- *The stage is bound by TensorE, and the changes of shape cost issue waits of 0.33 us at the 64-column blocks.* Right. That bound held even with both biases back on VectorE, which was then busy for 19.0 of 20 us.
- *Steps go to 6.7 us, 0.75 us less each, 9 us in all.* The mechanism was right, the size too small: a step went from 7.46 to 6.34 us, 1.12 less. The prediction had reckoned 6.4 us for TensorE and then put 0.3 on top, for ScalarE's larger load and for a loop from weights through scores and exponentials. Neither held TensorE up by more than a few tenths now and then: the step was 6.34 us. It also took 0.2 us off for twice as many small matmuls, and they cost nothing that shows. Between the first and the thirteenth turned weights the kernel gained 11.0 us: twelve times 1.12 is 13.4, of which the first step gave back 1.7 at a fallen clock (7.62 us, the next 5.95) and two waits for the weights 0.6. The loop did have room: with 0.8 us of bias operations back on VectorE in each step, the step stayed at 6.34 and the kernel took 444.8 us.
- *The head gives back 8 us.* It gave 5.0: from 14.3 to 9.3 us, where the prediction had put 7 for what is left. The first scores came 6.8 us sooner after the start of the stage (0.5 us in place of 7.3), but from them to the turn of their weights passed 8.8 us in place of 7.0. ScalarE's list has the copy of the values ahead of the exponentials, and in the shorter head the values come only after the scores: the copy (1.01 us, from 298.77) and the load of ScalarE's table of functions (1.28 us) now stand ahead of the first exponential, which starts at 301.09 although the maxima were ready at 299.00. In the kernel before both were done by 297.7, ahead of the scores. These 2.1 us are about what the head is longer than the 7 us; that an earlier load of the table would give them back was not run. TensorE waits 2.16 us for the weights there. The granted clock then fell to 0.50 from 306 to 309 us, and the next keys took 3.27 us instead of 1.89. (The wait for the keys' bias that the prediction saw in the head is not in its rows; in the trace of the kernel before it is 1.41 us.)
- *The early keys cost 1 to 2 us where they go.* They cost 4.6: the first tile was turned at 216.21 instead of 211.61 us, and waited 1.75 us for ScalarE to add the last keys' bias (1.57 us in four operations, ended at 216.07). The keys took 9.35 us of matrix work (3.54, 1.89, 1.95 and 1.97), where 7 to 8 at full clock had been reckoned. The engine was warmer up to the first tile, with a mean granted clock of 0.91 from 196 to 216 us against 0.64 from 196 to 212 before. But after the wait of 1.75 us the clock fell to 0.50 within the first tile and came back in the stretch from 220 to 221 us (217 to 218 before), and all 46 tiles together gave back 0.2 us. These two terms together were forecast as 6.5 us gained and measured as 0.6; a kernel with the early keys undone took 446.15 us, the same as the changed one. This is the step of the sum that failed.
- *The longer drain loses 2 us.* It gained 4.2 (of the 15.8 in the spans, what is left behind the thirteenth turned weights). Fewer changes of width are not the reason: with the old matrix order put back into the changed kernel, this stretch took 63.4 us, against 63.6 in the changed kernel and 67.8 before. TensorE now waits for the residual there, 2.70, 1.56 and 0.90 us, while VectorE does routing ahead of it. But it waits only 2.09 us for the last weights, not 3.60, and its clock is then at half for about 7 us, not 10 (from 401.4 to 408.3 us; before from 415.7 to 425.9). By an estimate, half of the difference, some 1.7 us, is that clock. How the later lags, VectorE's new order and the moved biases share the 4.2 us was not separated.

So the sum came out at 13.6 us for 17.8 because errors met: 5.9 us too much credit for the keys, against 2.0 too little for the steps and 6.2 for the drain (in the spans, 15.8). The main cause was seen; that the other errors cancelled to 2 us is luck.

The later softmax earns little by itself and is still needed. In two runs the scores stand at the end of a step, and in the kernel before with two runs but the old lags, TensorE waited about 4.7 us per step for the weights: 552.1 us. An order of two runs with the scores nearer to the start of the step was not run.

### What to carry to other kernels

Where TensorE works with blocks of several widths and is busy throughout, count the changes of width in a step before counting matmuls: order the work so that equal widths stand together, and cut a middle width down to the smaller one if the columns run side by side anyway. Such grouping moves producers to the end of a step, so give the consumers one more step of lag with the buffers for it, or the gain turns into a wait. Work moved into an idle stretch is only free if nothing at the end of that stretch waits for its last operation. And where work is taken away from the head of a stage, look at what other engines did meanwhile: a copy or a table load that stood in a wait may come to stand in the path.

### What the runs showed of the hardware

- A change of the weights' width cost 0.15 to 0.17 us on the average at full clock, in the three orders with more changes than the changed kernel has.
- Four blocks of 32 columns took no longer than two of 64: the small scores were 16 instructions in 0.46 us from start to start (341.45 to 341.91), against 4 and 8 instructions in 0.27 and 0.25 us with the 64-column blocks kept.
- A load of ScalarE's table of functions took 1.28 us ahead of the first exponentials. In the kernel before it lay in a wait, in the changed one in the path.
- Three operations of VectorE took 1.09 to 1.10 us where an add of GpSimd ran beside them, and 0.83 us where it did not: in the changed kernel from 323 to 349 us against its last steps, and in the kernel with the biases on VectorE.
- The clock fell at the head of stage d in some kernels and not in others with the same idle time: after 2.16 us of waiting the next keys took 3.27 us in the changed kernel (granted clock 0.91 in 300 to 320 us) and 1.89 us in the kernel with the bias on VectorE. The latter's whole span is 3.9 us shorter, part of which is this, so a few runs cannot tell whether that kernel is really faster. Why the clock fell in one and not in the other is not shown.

▶ **Problem requirements**: Reproduce, exactly and only, the lines running from the one with "- A load of" to the end of the listing above.

▶ **Answer to the exercise**:
- A load of ScalarE's table of functions took 1.28 us ahead of the first exponentials. In the kernel before it lay in a wait, in the changed one in the path.
- Three operations of VectorE took 1.09 to 1.10 us where an add of GpSimd ran beside them, and 0.83 us where it did not: in the changed kernel from 323 to 349 us against its last steps, and in the kernel with the biases on VectorE.
- The clock fell at the head of stage d in some kernels and not in others with the same idle time: after 2.16 us of waiting the next keys took 3.27 us in the changed kernel (granted clock 0.91 in 300 to 320 us) and 1.89 us in the kernel with the bias on VectorE. The latter's whole span is 3.9 us shorter, part of which is this, so a few runs cannot tell whether that kernel is really faster. Why the clock fell in one and not in the other is not shown.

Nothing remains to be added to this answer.